Several years ago, I posted results of a study of 73 issues involving public risk that were brought before elected boards. 70 passed.
On the Gary Mathews issue expect Turner to vote yes because of his Caterpillar connections (On 4/20/10, now Caterpillar CEO Doug Oberhelman, wrote a LTE urging the council to vote yes on the hotel issue. He wrote, "Caterpillar supports major development that will drive the rejuvenation of Downtown. By boosting occupancy rates, the city will reap the benefits of increased commerce backing such as employment opportunities of about 4000?? hospitality-driven jobs, revenue from local tax receipts and offshoot development (like the off-shoot developments promised around the ballpark?) of small businesses to support the tourism industry, including restaurants, gas stations, dry cleaners and other attractions.
Should the Marriott Hotel go forward? We think the answer is yes."
Perhaps this type of "stick the taxpayer" thinking is partially responsible that Caterpillar stock is 40% off its recent high of $116. Caterpillar's "generosity" will soon stick taxpayers with a highly debated downtown museum and the stockholders with a $50 million Cat Visitors Center, plus approximately $2 million a year total costs.

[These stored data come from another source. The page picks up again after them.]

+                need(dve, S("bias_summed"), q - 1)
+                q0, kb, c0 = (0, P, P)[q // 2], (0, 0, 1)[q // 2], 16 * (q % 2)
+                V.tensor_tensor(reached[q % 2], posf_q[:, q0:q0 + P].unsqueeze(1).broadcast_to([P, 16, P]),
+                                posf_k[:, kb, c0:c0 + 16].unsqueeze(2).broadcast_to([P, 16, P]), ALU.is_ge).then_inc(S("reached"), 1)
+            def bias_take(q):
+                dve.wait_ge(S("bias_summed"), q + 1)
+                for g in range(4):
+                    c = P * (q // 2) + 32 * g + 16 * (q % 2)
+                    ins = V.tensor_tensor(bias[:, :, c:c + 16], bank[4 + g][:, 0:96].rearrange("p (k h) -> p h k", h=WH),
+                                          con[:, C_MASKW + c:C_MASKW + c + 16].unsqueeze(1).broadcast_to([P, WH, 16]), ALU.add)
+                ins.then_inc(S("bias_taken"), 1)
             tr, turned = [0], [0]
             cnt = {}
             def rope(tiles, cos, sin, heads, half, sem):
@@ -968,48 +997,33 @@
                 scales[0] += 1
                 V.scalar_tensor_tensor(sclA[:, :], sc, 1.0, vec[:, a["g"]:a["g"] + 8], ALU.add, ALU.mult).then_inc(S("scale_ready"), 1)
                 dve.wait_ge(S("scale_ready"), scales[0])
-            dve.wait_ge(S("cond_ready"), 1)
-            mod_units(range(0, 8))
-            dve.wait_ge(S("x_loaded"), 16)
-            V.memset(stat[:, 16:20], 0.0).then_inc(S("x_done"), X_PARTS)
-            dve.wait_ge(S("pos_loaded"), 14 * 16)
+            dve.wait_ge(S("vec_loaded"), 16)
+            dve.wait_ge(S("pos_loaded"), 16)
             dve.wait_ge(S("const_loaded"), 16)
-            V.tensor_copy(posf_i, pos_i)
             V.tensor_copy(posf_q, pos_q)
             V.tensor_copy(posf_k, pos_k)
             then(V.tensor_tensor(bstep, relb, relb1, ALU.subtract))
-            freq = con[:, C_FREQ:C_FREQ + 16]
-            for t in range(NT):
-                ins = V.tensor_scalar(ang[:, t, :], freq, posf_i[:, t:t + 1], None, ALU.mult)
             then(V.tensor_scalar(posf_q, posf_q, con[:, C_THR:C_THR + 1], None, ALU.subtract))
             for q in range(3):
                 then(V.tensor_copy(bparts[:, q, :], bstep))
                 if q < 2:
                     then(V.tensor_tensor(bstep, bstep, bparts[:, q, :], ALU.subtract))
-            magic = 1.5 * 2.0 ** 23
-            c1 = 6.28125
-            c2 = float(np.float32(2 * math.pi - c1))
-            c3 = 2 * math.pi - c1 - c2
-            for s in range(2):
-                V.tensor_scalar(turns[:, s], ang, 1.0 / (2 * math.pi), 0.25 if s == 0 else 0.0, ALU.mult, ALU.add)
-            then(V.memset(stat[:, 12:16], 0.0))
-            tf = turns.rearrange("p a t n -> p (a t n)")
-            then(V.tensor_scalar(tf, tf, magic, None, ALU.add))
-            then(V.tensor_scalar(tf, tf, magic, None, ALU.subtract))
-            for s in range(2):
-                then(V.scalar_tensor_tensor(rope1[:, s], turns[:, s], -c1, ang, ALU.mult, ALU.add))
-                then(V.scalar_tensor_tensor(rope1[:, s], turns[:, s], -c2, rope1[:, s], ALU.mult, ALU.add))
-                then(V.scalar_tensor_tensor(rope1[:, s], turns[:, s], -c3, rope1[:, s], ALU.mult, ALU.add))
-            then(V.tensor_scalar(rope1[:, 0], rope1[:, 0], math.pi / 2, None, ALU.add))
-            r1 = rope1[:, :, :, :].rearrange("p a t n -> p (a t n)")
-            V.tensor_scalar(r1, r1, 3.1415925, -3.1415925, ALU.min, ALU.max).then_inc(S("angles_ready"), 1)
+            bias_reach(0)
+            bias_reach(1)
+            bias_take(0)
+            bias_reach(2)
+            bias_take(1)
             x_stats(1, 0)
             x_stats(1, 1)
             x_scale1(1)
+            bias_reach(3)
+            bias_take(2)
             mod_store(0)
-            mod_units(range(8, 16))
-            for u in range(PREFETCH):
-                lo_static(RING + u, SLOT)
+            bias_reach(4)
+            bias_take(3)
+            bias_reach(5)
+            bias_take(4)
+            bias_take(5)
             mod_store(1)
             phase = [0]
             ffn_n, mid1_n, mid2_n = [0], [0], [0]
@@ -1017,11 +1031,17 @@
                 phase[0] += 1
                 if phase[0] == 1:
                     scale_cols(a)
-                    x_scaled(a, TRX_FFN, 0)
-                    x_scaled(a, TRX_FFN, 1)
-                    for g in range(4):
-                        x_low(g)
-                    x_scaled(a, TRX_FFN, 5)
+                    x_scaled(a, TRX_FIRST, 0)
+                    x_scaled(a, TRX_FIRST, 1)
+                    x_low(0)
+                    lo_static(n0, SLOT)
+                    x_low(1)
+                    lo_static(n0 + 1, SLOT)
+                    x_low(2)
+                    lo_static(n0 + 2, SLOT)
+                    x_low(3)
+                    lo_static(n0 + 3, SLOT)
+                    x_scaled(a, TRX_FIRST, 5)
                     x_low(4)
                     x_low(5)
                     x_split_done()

In the meantime Cat is asking for a large property tax decrease which may cause the citizenry to possibly pay higher fees while getting less city services such as infrastructure (think our lousy streets and curbs, safety issues, etc.
Now, if Cat would just guarantee these general obligation bonds, guarantee the County, that the PRM won't be asking for more money to support the new Riverfront museum, buy naming rights to the ballpark (O'Brien didn't renew 3 years ago) they so strongly supported.........??
I might note that the JSEB noted that the Pere currently is operating at 44% occupancy and appears to be in financial trouble, that the Civic Center is upping it's losses to $4,764,988.00 for the fiscal year ended Aug. 31, yet can't keep the existing rooms at the Pere occupied, the tax-payer supported ballpark has yet to have a profitable season and the "projected to be" highly profitable RiverPlex overall budget still operates in the red (JS, 8/11/2011)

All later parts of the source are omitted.